For her upcoming show “Nothing to iron” we visited Nadine Lohof in her Studio in Berlin. Together we explored the inspirations, techniques and philosophy behind her work. You can find the full interview below.
What inspired this show and it’s title?

“The show is called ‘Nothing to iron’ and this painting that you see here next to me on my right side inspired that title. I started this work with a figure from Picasso which in German is called “die Büglerin”. It depicts a woman with a crouched back which is doing some ironing, it’s from his blue period. I stole this figure and then added some others that are standing around this ironing board. “Nothing to iron” comes from the notion that as a human being you always try to hide something, or you try to even something out. I think I’d like to play with this notion of raising the question: What is authenticity?

What interests me is: What is reality? What do we hide and what do we show to other people? With the ironing you try to make your clothes very neat, then you go out and can hide in what you wear. What you choose to wear allows you to play a character. All this also influences this show. It is a very interesting point for me to ask these questions. What am I? What are you? And what do I try to say and what do I try not to say.”
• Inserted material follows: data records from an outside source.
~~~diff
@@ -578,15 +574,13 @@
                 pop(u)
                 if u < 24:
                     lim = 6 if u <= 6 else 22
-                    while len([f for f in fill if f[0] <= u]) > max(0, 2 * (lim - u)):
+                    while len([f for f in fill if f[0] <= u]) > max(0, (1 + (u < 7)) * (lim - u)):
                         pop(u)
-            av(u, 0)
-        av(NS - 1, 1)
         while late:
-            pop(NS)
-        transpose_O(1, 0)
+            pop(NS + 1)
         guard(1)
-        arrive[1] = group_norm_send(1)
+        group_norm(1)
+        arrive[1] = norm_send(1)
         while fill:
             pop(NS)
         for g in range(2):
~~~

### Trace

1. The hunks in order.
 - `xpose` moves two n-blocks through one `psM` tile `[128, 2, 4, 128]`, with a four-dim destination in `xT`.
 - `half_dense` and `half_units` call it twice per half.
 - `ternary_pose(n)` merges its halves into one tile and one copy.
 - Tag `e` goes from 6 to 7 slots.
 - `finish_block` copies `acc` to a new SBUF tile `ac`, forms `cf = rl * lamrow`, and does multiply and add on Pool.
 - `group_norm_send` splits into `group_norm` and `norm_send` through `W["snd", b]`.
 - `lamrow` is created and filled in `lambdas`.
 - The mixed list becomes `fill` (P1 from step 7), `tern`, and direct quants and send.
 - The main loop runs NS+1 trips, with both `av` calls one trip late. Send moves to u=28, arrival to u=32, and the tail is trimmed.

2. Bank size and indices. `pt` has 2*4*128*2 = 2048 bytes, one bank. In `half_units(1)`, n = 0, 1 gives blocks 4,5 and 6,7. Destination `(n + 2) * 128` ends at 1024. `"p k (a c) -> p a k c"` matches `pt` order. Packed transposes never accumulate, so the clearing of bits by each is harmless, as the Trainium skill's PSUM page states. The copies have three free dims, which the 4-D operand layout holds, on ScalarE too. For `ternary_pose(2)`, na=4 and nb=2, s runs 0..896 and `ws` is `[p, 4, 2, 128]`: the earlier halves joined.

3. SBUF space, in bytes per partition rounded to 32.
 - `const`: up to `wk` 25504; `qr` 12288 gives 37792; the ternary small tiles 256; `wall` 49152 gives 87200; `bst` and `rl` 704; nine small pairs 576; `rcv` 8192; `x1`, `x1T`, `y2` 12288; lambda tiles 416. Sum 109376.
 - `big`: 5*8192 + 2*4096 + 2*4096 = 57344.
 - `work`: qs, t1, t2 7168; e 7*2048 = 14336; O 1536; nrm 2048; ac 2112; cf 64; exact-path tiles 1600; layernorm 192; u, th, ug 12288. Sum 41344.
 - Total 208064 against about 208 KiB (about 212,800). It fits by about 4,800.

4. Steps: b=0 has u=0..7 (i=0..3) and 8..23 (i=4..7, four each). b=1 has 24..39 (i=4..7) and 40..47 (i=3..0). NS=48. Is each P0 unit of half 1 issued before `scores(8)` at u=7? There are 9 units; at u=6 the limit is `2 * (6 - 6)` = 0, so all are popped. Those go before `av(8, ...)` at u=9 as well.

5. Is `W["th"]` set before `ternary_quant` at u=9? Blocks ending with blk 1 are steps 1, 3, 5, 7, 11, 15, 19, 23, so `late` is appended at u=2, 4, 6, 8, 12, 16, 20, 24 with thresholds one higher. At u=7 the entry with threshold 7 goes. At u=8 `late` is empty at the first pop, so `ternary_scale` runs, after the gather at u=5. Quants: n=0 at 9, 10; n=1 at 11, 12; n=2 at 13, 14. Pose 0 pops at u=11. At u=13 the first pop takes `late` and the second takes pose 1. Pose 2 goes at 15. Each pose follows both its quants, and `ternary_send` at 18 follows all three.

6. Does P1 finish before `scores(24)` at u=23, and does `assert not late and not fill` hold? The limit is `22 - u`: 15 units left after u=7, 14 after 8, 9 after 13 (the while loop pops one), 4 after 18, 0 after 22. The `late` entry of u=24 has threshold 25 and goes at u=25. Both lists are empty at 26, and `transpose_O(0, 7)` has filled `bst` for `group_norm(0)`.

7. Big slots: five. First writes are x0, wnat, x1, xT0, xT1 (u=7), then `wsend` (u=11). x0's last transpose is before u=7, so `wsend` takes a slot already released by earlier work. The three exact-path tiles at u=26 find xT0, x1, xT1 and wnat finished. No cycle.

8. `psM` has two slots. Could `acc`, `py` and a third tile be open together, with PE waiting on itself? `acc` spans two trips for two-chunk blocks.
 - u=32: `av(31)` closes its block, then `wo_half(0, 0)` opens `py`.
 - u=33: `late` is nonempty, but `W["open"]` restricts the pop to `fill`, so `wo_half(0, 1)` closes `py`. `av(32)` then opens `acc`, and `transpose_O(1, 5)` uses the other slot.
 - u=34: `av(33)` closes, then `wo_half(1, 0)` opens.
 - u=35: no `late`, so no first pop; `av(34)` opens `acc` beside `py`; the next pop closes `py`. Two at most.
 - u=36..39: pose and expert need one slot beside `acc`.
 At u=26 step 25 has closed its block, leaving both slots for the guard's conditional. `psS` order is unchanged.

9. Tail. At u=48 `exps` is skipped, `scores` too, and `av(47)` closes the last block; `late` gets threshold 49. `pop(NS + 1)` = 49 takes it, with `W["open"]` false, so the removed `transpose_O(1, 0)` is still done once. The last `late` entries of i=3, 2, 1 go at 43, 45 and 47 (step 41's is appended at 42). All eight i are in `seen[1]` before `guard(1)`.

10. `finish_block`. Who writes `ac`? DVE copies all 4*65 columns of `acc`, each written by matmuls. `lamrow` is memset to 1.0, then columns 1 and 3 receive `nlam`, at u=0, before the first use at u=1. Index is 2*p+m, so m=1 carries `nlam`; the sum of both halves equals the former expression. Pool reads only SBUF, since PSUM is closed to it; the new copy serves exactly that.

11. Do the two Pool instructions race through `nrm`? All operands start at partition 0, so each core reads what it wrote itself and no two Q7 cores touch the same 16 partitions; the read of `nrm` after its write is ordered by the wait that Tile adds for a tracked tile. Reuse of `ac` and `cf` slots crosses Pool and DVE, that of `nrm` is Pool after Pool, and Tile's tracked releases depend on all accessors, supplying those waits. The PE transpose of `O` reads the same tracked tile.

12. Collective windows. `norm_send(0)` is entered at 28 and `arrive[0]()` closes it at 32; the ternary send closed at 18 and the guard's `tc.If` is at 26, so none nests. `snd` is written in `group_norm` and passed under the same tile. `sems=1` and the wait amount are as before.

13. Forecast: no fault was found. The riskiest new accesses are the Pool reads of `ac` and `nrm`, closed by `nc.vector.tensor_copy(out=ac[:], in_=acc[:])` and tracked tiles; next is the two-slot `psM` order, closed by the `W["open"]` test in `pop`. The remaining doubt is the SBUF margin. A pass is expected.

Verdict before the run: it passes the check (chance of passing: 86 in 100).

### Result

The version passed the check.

What is your creative process like?

would say there’s a lot going on in my mind. I see the process of
creating art as a form of digestion. And I would say that there is a lot
of art history in my work as well. Sometimes I form these figures or
characters in my head that I end up painting. There’s also a lot of
inspiration in daily situations that I maybe see when I’m outside. Weird
people walking around or funny moments that I find inspiring. Inspiration can really come from everything for me.

How have other artists influenced your work?

“Oh, I think about this a lot. I mean I love to look at art and there’s a lot of things that I love about Picasso and Baselitz. There is Rose Wylie, which I like a lot and there is Tony Matelli, he’s a New York based artist that mainly works in sculpture and he’s amazing. There are just too many names to mention I must say.”

What is the process of composition in your work?

“I think I work very intuitive. I never do an outline or something like that. Maybe I start with a face that inspired me. Sometimes I start with acrylics but mostly I start with oils. It can be a face or a small detail that I start with and then the composition comes to life. I think that the process of painting itself is very interesting for me. That I really don’t know which direction it will go and maybe don’t even know what colors I will choose. I start painting but everything can change. I add another color that it didn’t have in my mind before and some new form is coming to life. I try to play with this and just enjoy the process in itself.”

How long does it usually take you to paint one painting?

depends on the painting I must say. Sometimes it only takes a day,
sometimes it takes a year. It depends on how I paint, what paint I use.
This can be very different, and I like to play with that. So sometimes
I’m very fast and sometimes I’m very slow.”

What exactly inspired you to start doing sculptures alongside your paintings?

“I think I’m very much into the material. That you can really work with your hands on it. For this show I will exhibit sculptures made from soap. I think that creating these works is very interesting for me because it’s like a kneading process similar to baking a pizza. That is also what I’m doing when I’m painting, it feels like I’m cooking something. These sculptures give me the feeling of doing something with my hands and then they become very haptic objects which is why I like to work with them.”

What’s the connection between your sculptures and your paintings?

“I think it’s about leaving traces or trying to get rid of traces. The paintings are telling narratives of leaving traces or getting rid of traces and the same with the sculptures. I think the sculptures are maybe a bit more direct in this aspect than the paintings.”

What inspired you to use soap as a medium for your sculptures?

“After you eat something or you go to the bathroom, you wash your hands, and you get rid of the traces of what you just did. That’s what inspired me to work with this medium and the material is also just very haptic which I like very much.”